Activity: Reproduce the entries shown below only from the line with "The reference program's" down to the line with "L0_ffn_w3: float32 [8, 512, 352]", keeping both end lines and copying each one exactly.

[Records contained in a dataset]
=== Section Start ===

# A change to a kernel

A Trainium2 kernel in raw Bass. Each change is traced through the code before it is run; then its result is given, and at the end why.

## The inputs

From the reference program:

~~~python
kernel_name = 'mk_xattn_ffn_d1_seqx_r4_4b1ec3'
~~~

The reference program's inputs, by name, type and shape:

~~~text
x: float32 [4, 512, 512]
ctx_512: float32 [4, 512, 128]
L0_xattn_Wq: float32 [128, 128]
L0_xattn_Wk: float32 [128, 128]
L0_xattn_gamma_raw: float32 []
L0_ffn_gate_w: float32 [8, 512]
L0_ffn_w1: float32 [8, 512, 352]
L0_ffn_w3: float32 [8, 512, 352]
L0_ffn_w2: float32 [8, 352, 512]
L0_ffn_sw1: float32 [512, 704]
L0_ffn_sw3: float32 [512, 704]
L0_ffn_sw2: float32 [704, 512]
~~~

=== Section End ===

Result for this exercise:
The reference program's inputs, by name, type and shape:

~~~text
x: float32 [4, 512, 512]
ctx_512: float32 [4, 512, 128]
L0_xattn_Wq: float32 [128, 128]
L0_xattn_Wk: float32 [128, 128]
L0_xattn_gamma_raw: float32 []
L0_ffn_gate_w: float32 [8, 512]
L0_ffn_w1: float32 [8, 512, 352]
L0_ffn_w3: float32 [8, 512, 352]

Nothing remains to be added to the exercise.